(Beginning of Supplied data)

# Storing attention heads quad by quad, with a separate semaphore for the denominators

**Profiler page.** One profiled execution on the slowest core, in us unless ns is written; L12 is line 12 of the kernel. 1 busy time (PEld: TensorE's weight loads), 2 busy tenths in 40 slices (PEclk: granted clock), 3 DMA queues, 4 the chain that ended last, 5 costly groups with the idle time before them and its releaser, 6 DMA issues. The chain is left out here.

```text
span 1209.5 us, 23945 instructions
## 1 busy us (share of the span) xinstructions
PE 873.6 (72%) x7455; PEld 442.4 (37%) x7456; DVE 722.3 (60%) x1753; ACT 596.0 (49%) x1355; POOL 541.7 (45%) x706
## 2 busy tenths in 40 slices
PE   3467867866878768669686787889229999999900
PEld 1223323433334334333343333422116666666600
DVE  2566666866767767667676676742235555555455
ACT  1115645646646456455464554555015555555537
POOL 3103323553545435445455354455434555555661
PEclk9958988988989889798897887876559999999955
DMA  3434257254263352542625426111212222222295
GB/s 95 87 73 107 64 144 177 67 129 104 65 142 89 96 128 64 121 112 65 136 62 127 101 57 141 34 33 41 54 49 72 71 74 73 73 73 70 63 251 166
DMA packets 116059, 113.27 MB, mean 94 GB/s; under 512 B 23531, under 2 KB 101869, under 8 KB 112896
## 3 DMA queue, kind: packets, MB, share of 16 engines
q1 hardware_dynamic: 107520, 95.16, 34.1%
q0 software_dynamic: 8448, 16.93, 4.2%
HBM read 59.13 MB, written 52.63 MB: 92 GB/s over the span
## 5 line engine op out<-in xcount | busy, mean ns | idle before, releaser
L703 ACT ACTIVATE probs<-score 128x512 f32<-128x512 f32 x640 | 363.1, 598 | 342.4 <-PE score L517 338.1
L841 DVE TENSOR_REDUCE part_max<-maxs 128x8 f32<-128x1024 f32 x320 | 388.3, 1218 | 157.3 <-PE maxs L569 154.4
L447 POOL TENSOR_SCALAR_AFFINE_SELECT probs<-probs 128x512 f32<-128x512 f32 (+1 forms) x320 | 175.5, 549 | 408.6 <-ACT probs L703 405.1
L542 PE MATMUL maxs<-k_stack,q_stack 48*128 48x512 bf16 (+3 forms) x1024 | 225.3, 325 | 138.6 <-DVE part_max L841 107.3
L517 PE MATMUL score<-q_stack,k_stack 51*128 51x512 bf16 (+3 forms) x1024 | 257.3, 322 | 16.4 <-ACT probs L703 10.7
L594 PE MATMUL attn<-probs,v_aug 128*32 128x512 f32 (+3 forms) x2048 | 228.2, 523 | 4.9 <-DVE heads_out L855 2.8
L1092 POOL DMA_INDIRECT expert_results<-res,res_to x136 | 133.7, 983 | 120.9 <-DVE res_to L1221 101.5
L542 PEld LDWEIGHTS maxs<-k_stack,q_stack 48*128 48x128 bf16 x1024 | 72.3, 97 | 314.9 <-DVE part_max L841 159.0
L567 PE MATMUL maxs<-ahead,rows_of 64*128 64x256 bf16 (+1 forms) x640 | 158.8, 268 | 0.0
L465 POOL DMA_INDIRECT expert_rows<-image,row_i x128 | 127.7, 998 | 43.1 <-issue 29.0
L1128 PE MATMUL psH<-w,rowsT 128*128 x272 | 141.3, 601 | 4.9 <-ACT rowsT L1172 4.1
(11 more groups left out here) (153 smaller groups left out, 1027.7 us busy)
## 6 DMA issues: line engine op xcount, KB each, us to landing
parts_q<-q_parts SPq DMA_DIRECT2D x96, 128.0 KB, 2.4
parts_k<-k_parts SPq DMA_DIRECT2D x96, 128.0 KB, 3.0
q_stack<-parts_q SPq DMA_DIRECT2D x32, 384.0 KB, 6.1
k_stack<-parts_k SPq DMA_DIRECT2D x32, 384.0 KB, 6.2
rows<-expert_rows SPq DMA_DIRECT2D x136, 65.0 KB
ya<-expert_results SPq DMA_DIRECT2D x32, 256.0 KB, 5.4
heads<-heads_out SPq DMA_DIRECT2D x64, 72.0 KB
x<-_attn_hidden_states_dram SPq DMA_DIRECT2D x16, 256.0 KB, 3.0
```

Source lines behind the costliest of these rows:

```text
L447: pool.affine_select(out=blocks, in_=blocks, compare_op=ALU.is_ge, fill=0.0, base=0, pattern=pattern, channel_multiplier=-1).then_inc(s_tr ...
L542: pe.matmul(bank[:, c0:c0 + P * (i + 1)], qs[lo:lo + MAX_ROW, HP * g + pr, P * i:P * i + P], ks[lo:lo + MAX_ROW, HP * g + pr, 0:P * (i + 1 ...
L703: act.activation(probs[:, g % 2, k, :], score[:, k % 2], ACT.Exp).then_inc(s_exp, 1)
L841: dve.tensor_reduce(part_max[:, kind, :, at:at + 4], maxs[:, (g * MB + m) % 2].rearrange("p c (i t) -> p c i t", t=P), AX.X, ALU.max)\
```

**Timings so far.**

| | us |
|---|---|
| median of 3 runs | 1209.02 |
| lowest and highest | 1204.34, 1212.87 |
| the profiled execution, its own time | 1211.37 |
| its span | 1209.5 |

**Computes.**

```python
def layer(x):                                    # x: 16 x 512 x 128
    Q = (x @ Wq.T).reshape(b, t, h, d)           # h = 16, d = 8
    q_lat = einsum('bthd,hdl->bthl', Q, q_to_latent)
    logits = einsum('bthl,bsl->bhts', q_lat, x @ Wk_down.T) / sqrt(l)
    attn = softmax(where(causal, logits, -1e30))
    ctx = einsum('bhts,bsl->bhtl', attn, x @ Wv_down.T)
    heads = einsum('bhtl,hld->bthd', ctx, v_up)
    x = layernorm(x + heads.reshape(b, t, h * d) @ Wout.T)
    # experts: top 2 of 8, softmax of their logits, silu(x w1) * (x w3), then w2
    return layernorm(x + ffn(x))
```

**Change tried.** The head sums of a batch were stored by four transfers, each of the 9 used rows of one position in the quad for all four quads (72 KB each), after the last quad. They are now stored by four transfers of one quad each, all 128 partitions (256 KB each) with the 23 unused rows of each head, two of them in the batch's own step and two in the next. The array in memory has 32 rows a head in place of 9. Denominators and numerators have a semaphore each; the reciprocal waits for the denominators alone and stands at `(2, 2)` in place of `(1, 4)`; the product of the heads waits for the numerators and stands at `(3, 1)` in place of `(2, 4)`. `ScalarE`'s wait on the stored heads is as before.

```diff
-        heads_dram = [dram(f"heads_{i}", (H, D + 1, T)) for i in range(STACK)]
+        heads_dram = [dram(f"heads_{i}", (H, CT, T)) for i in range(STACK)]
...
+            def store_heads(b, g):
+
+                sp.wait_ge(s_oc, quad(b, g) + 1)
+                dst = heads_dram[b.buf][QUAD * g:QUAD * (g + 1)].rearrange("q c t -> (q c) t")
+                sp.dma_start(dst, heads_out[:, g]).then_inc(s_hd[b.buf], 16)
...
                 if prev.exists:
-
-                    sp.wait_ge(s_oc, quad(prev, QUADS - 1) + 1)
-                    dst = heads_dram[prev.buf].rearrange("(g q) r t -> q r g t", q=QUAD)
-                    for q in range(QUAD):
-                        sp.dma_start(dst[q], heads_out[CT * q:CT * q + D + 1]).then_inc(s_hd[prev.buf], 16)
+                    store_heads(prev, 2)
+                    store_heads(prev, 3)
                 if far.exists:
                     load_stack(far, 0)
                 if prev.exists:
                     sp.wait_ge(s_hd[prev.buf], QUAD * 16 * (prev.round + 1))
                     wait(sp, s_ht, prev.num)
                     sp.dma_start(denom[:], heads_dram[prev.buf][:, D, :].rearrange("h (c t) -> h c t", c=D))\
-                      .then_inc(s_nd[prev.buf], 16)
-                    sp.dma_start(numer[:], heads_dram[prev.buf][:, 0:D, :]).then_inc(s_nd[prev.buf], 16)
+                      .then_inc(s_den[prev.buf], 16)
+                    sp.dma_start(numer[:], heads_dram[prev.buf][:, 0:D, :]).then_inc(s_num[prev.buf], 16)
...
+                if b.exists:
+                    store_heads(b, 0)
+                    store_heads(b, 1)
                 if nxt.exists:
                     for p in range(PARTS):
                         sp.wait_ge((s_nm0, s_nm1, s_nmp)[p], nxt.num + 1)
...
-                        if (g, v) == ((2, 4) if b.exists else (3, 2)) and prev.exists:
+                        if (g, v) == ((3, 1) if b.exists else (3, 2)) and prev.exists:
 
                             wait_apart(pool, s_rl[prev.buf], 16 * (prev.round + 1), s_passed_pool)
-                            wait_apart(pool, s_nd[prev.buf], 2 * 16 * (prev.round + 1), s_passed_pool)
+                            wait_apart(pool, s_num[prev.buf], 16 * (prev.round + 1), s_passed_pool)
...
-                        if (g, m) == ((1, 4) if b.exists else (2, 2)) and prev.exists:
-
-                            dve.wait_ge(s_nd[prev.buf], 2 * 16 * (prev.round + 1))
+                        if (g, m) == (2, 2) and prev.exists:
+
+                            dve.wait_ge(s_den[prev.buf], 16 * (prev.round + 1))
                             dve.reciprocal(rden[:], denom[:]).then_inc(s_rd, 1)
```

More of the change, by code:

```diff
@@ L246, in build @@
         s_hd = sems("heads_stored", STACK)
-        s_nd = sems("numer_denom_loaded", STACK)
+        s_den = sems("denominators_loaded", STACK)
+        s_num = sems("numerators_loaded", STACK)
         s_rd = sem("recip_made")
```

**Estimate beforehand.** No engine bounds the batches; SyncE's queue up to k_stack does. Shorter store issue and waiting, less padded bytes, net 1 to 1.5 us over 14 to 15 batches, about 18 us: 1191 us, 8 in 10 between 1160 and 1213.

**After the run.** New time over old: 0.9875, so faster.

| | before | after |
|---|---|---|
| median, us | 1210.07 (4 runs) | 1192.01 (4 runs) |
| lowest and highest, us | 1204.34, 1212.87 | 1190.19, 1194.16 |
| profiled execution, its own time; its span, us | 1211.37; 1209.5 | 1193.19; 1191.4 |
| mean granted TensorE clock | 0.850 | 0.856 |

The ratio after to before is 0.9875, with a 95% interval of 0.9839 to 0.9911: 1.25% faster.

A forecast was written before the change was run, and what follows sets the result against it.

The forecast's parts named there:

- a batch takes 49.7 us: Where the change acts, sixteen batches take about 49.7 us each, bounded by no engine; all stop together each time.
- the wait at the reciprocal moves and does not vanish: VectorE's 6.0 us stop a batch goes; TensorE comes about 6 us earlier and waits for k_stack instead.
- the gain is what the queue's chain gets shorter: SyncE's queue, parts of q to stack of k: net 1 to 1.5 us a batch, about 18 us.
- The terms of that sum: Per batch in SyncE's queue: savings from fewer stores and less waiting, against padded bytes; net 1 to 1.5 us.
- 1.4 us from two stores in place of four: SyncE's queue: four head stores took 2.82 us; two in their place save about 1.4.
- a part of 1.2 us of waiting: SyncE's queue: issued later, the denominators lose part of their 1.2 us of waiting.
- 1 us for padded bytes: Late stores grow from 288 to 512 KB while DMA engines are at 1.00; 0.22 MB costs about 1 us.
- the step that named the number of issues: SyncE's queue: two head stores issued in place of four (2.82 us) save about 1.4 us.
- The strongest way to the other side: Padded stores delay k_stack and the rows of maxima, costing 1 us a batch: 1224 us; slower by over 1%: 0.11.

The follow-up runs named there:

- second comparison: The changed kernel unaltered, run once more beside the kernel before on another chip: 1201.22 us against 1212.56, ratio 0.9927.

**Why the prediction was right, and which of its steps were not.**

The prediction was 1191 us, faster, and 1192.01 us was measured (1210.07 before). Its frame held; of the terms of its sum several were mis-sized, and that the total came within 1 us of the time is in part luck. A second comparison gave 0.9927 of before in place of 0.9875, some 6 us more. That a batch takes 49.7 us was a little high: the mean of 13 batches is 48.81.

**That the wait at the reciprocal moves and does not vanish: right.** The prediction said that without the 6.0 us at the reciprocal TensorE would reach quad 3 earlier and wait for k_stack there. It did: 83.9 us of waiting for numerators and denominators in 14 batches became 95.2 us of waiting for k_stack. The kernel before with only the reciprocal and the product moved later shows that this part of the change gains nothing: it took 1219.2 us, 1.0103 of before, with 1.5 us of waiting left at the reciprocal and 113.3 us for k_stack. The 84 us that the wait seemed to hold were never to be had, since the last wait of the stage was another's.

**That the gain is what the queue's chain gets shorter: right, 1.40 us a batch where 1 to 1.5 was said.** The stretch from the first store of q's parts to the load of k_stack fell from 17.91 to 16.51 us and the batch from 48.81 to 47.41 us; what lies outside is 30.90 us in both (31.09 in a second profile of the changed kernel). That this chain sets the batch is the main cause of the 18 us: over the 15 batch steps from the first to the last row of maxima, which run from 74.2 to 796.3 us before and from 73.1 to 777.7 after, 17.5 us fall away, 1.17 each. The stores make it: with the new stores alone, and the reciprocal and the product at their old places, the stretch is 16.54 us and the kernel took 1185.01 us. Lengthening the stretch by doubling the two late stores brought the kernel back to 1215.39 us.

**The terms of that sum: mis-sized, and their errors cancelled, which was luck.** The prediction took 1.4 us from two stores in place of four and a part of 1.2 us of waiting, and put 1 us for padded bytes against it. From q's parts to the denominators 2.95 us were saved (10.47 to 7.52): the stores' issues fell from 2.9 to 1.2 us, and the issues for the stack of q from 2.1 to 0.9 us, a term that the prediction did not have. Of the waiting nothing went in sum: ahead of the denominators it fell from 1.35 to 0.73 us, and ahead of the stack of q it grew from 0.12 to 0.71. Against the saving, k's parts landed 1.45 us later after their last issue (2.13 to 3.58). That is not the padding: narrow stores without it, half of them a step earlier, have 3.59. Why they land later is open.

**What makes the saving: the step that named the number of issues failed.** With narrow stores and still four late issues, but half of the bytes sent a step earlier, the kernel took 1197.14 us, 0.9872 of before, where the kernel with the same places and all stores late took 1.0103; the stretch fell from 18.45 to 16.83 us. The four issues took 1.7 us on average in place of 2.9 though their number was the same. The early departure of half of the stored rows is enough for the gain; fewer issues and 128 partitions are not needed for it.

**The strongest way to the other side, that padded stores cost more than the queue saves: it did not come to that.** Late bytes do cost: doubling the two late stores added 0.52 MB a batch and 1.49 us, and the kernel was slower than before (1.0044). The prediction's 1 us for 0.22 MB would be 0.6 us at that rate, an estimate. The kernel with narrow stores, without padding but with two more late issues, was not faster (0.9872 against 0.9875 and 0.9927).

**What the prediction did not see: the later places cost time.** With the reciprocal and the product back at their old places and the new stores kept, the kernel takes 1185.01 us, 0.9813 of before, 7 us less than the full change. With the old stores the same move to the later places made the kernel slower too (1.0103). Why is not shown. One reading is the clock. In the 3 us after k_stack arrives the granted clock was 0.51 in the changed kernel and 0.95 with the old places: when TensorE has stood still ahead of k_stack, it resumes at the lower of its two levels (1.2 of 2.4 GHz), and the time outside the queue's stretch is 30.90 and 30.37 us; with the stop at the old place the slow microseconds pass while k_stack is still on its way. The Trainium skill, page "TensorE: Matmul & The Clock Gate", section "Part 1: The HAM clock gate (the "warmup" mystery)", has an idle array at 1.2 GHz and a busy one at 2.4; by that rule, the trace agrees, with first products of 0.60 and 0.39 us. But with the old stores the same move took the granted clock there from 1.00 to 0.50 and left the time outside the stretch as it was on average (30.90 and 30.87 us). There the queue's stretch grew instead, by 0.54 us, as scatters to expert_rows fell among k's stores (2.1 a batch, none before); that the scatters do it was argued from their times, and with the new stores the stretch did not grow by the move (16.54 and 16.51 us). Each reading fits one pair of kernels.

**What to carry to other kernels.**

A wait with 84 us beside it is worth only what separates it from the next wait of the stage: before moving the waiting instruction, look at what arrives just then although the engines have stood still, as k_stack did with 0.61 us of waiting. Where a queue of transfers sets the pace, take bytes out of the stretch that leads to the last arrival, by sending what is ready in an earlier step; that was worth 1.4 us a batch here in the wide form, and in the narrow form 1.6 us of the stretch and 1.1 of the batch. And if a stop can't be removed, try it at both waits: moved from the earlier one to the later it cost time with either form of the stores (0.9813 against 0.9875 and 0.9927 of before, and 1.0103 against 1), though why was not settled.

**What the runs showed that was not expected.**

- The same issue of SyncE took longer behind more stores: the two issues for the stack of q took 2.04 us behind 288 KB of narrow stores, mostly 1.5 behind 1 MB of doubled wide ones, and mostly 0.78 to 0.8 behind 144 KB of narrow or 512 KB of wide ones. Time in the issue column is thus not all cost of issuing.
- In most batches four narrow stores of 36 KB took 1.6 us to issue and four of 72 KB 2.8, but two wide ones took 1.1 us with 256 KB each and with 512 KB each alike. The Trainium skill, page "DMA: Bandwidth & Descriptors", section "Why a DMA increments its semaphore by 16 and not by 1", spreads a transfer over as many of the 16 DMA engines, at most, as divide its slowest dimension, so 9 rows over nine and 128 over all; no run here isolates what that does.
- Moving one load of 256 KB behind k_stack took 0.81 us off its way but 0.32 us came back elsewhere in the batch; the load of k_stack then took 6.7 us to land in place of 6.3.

(End of Supplied data)

* [Activity] Go through the records above and copy every line with the word "median".

* [Answer to this exercise]
| median of 3 runs | 1209.02 |
| median, us | 1210.07 (4 runs) | 1192.01 (4 runs) |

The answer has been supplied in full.